Saksi Eko Susilo Tegaskan Kepala Bakamla Atur Fee

Erandhi Hutomo Saputra    •    Selasa, 21 Mar 2017 05:45 WIB
kasus korupsi
Saksi Eko Susilo Tegaskan Kepala Bakamla Atur Fee
Deputi Bidang Informasi Hukum dan Kerjasama Bakamla Eko Susilo Hadi (kiri) memberikan keterangan saat menjadi saksi dalam sidang lanjutan kasus suap Bakamla - MI/Barry Fathahilah

Metrotvnews.com, Jakarta: Plt Sekretaris Utama Badan Keamanan Laut (Bakamla) Eko Susilo Hadi membeberkan peran Kepala Bakamla Laksamana Madya TNI Arie Soedewo dalam kasus korupsi pengadaan satelit pemantau pada 2016.

Arie menentukan jatah fee sebesar 15 persen dari total nilai proyek Rp222 miliar. Dari 15 persen itu, sebanyak 7,5 persen diperuntukkan Bakamla, sedangkan sisanya tidak ia ketahui.

"Pemahaman saya 15 persen itu dibagi dua. Sebesar 7,5 persen tidak tahu ke siapa, 7,5 persen ke Bakamla, dari bagian Bakamla baru (diperintahkan diberikan terlebih dahulu) 2 persen," ujar Eko.

Ia bersaksi untuk terdakwa Fahmi Darmawansyah di Pengadilan Tipikor Jakarta, Senin (20/3). Fahmi merupakan pemilik PT Melati Technofo Indonesia, perusahaan yang menyuap pejabat Bakamla.

Eko yang juga mantan Deputi Bidang Informasi Hukum dan Kerja sama Bakamla telah ditetapkan sebagai tersangka oleh KPK.

Penuturan Eko sesuai dengan dakwaan jaksa KPK yang menyatakan bahwa penentuan jatah dilakukan di ruangan Arie pada Oktober 2016.

Penjatahan itu disebutkan pertama kali ketika Arie dan staf khususnya, Ali Fahmi, berkunjung ke kantor Fahmi Darmawansyah pada Maret 2016. Saat itu, keduanya datang untuk menawari Fahmi 'main proyek' di Bakamla.

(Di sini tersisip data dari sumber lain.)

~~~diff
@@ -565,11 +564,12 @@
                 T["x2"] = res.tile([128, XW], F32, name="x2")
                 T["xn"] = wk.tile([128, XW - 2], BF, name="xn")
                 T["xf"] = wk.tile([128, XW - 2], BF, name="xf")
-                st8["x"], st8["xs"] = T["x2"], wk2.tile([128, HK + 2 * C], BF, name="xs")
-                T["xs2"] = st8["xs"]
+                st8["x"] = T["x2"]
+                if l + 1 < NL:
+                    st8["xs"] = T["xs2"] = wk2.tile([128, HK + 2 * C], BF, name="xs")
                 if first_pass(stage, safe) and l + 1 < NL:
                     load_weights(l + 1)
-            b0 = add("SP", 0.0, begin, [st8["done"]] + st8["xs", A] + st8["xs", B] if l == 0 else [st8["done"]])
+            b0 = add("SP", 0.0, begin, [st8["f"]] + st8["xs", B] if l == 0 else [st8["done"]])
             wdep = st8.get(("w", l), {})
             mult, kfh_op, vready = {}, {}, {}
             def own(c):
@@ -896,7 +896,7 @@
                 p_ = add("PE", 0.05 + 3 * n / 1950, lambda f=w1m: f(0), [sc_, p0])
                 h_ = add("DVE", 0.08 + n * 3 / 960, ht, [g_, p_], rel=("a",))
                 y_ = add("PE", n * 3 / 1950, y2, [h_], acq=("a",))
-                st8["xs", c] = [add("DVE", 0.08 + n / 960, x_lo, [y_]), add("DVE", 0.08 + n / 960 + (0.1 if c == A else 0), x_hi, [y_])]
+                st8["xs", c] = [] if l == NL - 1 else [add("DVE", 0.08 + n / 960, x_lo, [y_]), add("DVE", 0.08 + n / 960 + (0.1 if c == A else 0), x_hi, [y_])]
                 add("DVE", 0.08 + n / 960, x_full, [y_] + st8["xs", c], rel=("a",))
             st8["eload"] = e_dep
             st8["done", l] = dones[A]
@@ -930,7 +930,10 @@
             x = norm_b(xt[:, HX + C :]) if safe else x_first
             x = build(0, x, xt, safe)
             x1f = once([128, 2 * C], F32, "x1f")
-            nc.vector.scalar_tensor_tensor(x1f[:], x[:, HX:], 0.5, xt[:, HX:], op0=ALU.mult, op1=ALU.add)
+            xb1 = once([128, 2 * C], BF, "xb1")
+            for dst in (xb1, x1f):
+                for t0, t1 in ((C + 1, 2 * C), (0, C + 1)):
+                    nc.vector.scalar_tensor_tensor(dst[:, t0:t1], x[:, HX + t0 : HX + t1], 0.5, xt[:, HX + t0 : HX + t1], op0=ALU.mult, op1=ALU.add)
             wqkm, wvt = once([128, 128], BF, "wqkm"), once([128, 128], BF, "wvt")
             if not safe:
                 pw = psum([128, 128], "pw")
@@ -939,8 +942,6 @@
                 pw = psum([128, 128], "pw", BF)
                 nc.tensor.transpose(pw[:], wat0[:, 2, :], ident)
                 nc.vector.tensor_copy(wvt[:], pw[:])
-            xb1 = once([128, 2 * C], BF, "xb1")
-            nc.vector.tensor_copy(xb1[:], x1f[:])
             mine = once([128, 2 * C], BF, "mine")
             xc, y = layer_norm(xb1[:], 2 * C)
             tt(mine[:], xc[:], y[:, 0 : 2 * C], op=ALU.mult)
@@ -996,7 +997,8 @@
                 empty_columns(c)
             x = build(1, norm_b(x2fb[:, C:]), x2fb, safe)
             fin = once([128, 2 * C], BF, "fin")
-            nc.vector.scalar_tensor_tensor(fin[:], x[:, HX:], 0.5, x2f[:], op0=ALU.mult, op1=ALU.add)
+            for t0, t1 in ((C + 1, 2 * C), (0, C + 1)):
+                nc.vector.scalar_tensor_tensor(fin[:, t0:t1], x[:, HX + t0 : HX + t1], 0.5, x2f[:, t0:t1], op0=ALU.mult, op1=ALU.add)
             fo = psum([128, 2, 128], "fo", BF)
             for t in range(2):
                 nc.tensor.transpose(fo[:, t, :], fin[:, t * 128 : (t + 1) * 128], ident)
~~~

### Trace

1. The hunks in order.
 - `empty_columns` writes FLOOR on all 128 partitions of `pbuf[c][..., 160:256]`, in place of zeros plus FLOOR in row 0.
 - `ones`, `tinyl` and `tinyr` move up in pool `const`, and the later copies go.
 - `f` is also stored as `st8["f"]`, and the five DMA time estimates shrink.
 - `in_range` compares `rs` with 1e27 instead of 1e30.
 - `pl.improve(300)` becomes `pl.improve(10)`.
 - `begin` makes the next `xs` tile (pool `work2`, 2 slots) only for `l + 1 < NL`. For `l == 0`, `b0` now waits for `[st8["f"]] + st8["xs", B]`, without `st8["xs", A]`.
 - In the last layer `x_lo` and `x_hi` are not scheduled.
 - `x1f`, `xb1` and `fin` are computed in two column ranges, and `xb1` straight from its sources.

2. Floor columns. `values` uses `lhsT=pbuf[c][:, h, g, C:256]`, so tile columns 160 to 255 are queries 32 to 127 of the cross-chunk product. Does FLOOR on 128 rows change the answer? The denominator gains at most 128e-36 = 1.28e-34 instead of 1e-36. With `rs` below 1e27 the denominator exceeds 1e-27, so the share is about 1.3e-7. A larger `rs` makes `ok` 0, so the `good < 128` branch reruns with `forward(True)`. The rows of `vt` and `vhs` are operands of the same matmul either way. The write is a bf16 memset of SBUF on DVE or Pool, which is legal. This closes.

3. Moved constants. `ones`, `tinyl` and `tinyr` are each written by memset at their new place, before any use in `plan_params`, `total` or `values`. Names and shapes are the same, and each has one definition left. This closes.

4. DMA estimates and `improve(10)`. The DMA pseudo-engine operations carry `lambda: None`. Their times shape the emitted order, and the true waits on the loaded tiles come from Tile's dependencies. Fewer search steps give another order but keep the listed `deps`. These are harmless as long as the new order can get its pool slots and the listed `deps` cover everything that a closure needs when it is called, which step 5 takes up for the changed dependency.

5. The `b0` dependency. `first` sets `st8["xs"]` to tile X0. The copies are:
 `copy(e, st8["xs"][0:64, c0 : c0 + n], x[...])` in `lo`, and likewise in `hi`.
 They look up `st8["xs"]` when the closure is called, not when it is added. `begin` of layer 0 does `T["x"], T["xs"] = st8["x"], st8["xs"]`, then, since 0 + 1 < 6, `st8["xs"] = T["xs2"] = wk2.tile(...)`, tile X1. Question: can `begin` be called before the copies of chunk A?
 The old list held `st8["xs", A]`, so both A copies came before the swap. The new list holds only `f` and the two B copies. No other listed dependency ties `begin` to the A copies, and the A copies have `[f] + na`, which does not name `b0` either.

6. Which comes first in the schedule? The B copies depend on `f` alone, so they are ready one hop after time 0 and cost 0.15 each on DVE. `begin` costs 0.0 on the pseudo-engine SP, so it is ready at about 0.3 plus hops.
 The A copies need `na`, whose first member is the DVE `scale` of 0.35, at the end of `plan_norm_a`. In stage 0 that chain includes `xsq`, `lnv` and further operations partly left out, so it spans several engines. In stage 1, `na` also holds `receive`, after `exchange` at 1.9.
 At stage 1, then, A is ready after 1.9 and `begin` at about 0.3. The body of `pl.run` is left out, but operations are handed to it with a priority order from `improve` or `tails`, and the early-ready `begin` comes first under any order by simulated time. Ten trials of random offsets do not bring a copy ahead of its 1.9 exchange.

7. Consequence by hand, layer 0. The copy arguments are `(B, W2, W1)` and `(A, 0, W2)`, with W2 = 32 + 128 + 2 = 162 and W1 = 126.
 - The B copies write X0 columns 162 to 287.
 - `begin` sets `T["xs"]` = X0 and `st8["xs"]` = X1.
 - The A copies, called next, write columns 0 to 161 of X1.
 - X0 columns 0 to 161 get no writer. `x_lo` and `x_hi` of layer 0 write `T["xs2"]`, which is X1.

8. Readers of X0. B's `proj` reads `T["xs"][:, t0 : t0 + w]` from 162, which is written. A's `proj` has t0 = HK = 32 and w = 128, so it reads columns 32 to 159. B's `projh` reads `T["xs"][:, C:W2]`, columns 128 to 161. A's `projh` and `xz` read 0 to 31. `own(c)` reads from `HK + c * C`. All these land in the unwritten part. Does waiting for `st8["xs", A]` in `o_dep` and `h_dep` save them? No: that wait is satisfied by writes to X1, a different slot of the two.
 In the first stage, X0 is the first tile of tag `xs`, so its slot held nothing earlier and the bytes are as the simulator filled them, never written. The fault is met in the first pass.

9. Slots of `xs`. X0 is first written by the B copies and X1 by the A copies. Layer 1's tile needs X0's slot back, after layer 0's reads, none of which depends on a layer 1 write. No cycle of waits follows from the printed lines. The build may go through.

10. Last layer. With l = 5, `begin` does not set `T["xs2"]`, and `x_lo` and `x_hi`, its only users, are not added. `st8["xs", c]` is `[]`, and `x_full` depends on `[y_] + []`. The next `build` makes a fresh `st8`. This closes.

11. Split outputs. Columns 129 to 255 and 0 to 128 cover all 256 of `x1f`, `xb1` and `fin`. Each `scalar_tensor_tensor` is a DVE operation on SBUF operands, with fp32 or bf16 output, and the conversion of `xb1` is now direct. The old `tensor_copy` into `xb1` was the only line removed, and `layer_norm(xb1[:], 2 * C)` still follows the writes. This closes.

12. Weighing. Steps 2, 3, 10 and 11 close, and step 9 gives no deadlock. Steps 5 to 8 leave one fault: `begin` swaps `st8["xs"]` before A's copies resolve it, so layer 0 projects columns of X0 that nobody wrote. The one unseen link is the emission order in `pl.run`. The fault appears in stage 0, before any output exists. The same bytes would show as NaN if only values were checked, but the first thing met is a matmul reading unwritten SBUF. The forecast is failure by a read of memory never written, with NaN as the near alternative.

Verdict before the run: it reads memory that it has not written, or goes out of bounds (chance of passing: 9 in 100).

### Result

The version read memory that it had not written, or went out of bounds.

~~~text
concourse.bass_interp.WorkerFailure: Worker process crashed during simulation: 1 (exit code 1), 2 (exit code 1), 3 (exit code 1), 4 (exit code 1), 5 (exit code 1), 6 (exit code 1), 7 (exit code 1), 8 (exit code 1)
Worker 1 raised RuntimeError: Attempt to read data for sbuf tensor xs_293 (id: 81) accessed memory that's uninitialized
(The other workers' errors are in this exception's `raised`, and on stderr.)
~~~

Terkait dengan informasi jatah fee tersebut, Eko mengaku diperintah Arie untuk menerima fee yang didahulukan sebesar 2 persen dan memberikannya kepada Direktur Data dan Informasi Bakamla sekaligus PPK dalam proyek tersebut Laksamana Pertama TNI Bambang Udoyo dan Kabiro Perencanaan dan Organisasi Bakamla Nofel Hasan masing-masing Rp1 miliar.

"Saya diberi tahu (Arie) kemudian saya diperintah 'Kau terima yang itu. Serahkan ke Pak Bambang dan Pak Nofel Rp1 (miliar)," ungkap dia.

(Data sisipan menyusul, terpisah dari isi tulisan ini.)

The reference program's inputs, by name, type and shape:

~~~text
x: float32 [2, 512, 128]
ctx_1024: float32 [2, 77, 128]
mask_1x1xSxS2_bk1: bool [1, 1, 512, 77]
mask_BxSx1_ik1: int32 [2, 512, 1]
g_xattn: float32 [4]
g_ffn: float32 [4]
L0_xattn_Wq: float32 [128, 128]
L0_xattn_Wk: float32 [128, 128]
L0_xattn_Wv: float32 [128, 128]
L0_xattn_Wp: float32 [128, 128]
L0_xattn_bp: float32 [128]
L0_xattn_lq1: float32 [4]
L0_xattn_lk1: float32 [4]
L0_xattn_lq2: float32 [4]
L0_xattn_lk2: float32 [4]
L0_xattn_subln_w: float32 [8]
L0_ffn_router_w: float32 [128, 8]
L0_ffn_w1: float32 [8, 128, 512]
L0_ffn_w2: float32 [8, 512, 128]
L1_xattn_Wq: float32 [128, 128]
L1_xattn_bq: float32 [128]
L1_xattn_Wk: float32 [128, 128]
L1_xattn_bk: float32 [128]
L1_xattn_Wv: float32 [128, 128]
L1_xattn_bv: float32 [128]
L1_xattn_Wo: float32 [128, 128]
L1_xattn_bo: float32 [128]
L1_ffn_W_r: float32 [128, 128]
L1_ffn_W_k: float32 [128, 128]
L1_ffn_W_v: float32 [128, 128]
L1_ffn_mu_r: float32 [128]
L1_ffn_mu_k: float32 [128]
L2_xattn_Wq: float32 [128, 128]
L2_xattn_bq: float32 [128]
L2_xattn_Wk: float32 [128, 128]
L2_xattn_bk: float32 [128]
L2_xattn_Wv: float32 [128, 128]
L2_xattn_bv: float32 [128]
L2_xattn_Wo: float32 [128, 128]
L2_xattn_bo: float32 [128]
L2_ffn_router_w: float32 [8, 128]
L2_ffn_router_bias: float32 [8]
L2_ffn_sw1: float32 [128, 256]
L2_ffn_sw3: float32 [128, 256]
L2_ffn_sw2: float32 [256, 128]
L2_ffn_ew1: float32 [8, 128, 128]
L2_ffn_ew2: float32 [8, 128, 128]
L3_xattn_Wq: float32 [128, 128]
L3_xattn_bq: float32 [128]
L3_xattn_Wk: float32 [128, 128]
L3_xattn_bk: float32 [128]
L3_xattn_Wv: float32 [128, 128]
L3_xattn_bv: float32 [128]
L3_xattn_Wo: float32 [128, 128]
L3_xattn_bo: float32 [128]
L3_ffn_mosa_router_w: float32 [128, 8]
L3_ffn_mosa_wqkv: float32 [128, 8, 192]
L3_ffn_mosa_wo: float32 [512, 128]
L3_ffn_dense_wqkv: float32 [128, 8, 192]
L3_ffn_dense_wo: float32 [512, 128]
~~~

Eko mengaku menerima uang dari Fahmi melalui Adami dan Hardy (anak buah Fahmi lainnya) sebanyak Rp2 miliar dalam bentuk dolar AS dan Singapura serta 10 ribu euro dan USD10 ribu saat kunjungan kerja ke Jerman.

Uang Rp2 miliar telah diamankan KPK saat operasi tangkap tangan. Untuk sisanya, ia berjanji akan dikembalikan ke KPK. "Saya akui saya salah," kata Eko menyesal.

Bambang juga mengaku menerima Rp1 miliar. Namun, Bambang berkilah uang bukan berasal dari Fahmi, melainkan dari Arie. Bambang mengaku sempat menolak.

Namun, Arie tidak bisa menerima penolakan, maka dirinya menerima uang tersebut.